Las bibliotecas diseñadas recientemente son la prueba de que la tipología bibliotecaria evoluciona constantemente y surgen nuevos conceptos espaciales. Desde condensadores sociales a centros comunitarios regenerativos, las bibliotecas actuales sirven como centros cívicos de muy diversas maneras. Las bibliotecas son auténticos edificios públicos que ofrecen entrada y servicios gratuitos y a pesar de la revolución digital, este tipo de edificios parece estar más vivo que nunca.

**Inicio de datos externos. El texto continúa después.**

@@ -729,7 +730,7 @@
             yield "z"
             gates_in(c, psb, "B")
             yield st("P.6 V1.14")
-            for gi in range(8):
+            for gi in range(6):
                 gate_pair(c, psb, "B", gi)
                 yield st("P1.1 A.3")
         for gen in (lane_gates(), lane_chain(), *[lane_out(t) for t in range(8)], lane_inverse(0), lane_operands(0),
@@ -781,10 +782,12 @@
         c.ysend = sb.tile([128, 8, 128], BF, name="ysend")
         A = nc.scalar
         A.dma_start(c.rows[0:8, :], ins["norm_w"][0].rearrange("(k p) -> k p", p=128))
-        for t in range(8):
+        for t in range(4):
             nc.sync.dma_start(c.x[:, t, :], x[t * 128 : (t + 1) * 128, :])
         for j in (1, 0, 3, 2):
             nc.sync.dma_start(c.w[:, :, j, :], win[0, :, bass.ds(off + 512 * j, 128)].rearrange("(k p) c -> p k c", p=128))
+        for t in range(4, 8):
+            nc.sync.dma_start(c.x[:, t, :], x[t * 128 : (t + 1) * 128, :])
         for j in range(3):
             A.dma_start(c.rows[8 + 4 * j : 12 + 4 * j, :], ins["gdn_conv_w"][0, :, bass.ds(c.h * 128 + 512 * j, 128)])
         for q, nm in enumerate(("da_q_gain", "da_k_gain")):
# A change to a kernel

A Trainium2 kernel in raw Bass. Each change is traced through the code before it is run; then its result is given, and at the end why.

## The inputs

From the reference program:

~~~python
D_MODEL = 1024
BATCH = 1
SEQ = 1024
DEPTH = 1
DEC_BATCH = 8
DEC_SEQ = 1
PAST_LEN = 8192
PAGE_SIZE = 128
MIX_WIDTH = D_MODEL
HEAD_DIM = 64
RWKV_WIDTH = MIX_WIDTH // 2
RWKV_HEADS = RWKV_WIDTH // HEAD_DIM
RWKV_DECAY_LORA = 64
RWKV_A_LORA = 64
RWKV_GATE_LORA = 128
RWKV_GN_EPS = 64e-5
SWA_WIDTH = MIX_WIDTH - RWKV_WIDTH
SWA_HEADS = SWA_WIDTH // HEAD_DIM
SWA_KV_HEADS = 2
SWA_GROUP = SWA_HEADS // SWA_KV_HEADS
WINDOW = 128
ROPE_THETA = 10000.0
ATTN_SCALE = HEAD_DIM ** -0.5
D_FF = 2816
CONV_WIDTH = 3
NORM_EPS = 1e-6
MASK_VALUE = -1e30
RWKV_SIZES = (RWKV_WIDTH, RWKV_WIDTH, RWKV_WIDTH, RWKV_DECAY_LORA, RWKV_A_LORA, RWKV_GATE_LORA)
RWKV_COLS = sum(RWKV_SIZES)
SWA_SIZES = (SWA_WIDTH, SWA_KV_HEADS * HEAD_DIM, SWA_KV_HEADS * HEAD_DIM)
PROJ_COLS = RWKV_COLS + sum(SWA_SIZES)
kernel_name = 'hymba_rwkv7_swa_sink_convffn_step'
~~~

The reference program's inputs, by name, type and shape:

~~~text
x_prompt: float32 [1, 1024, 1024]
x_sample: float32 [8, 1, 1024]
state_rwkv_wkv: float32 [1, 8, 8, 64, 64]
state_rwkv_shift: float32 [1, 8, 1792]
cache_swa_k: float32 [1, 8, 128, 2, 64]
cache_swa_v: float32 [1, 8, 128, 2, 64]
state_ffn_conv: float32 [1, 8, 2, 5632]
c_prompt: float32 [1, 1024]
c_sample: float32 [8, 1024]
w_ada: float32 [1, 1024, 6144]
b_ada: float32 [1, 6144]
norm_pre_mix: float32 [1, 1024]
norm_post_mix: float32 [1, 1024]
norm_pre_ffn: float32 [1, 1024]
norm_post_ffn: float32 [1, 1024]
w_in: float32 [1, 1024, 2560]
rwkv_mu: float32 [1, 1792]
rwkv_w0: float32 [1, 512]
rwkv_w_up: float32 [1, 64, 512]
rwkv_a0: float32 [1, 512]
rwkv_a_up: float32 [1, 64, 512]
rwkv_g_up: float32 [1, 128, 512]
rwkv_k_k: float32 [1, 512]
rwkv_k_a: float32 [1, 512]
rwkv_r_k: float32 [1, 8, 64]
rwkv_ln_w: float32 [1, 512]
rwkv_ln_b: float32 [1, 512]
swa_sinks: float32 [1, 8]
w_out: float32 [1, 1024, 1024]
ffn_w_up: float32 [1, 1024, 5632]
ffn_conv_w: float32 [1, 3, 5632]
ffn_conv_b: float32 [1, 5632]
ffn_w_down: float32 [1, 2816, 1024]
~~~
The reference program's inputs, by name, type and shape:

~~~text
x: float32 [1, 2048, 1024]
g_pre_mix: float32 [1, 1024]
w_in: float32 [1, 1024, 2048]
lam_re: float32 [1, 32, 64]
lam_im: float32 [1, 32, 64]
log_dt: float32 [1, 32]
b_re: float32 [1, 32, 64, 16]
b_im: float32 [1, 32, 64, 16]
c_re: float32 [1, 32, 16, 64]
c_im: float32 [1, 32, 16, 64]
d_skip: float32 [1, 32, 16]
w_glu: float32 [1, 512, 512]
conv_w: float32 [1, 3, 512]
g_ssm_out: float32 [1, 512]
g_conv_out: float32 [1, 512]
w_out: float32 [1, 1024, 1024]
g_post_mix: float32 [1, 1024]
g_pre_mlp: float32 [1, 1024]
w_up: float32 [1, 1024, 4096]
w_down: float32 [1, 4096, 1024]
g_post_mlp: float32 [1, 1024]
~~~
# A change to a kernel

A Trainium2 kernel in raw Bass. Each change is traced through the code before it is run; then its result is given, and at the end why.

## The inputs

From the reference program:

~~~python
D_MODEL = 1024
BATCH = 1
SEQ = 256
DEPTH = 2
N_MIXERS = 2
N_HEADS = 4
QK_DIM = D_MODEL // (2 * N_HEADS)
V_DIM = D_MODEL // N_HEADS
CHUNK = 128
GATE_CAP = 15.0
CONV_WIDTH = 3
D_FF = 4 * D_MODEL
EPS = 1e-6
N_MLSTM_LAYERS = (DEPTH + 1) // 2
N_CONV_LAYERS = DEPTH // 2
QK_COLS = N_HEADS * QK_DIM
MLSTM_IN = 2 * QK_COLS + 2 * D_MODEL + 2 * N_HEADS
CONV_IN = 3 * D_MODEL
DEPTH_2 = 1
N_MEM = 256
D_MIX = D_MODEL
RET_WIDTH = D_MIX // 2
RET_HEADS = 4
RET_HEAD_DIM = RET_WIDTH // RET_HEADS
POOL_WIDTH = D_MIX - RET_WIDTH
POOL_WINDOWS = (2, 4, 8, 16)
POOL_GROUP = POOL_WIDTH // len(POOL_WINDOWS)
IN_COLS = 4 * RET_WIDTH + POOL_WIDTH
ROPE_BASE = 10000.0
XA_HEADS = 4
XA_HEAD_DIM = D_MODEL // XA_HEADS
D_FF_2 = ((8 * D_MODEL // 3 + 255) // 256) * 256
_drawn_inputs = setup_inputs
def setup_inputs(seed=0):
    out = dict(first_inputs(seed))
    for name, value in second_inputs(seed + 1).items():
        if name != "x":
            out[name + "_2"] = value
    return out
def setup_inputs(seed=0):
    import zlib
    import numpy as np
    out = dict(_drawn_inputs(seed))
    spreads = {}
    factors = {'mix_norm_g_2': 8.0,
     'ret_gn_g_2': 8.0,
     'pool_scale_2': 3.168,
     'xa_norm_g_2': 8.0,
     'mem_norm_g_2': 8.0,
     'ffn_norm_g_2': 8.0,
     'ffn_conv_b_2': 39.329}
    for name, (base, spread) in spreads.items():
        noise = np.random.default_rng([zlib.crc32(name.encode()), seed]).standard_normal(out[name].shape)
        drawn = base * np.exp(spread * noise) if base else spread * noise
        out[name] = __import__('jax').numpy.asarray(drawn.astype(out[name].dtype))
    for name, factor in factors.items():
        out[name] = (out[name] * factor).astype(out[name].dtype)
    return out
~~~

Existen multitud de bibliotecas emblemáticas: la Biblioteca Pública de Estocolmo, obra de Gunnar Asplund (1928); la Biblioteca de la Academia Exeter de New Hampshire, de Louis Kahn (1972); y la Biblioteca Central de Seattle, de Rem Koolhaas/OMA (2004). Estas célebres estructuras públicas son ejemplos imaginativos de cómo debería ser el edificio que albergue una biblioteca. Como ilustra la diversidad de proyectos recientes, no existe un único fundamento teórico o filosófico del concepto de biblioteca, sino un reflejo muy diverso de sus múltiples funciones.

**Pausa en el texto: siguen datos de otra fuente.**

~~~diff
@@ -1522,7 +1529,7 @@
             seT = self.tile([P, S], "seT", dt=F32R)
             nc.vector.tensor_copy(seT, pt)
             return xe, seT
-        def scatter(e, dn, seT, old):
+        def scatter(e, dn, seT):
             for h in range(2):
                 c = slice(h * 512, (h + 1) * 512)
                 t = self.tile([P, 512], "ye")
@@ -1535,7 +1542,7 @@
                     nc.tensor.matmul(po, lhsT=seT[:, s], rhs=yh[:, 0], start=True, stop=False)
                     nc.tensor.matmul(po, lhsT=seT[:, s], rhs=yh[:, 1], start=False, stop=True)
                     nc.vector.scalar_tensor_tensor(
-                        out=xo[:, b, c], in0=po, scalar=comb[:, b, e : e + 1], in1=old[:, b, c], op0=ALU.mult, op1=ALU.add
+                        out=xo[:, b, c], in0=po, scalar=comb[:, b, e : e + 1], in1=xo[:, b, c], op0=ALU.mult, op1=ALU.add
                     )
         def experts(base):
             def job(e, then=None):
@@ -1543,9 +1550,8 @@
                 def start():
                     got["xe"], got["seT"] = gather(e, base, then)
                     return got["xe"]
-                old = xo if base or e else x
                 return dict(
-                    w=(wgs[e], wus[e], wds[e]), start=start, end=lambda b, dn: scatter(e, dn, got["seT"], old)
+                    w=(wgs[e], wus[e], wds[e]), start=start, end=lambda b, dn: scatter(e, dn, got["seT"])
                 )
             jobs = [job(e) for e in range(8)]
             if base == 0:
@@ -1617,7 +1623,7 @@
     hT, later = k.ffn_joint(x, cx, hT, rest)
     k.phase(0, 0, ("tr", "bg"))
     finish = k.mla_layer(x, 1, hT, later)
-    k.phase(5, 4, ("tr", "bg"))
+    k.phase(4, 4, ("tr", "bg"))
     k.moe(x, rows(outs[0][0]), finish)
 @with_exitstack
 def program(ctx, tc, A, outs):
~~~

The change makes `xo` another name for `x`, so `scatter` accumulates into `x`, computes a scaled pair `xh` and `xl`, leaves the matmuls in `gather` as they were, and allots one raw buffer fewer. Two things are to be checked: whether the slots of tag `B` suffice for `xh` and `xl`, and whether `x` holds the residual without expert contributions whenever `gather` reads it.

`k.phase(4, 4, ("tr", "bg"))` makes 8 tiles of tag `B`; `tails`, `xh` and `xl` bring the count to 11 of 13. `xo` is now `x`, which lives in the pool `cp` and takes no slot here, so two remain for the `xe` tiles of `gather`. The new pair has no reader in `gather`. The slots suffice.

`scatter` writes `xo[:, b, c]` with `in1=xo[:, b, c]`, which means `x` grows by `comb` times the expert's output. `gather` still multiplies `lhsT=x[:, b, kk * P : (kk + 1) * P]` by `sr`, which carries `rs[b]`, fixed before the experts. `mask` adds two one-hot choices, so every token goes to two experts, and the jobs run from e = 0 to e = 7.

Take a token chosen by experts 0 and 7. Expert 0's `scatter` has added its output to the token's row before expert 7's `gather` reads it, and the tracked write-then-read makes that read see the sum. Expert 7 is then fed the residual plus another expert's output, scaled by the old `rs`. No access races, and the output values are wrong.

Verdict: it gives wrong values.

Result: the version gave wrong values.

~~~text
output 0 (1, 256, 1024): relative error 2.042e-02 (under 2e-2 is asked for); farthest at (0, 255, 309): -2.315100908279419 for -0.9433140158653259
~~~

Vista de la Biblioteca Pública de Estocolmo.
Biblioteca Pública de Estocolmo, 1928, Gunnar Asplund. Foto © Steffen Lehmann

Las bibliotecas no son únicamente depósitos de libros y manuscritos, sino también lugares de reunión social para las comunidades locales. A menudo asumen tareas y programas más amplios, pasando de ser instituciones centradas en las colecciones a centros de servicios orientados a las personas. A la vista de los grandes retos climáticos, sociales y económicos, la degradación del medio ambiente y el aumento de las desigualdades sociales, la biblioteca del futuro debe apostar por la resistencia a la comercialización del espacio público y al declive de nuestras instituciones cívicas.

La biblioteca sigue ampliando su papel como recurso educativo gratuito para el aprendizaje permanente de todos los residentes, con iniciativas dirigidas a los usuarios no tradicionales de la misma, actuando como «fuerza igualadora de la sociedad». Esto significa que la biblioteca del futuro no es sólo una declaración estética o urbanística, sino una manifestación de la planificación social de nuestras instituciones públicas y espacios cívicos. En Europa y Estados Unidos, numerosas bibliotecas están sufriendo recortes presupuestarios y problemas de financiación, por lo que los nuevos proyectos deben planificarse y ejecutarse detenidamente. A la hora de diseñar una biblioteca de nueva construcción, será necesario tomar varias decisiones fundamentales, lo que exige una estrecha colaboración entre bibliotecarios y diseñadores para concretar la finalidad prevista del nuevo edificio.

¿Resurgimiento de la gran sala de lectura o paisaje fluido?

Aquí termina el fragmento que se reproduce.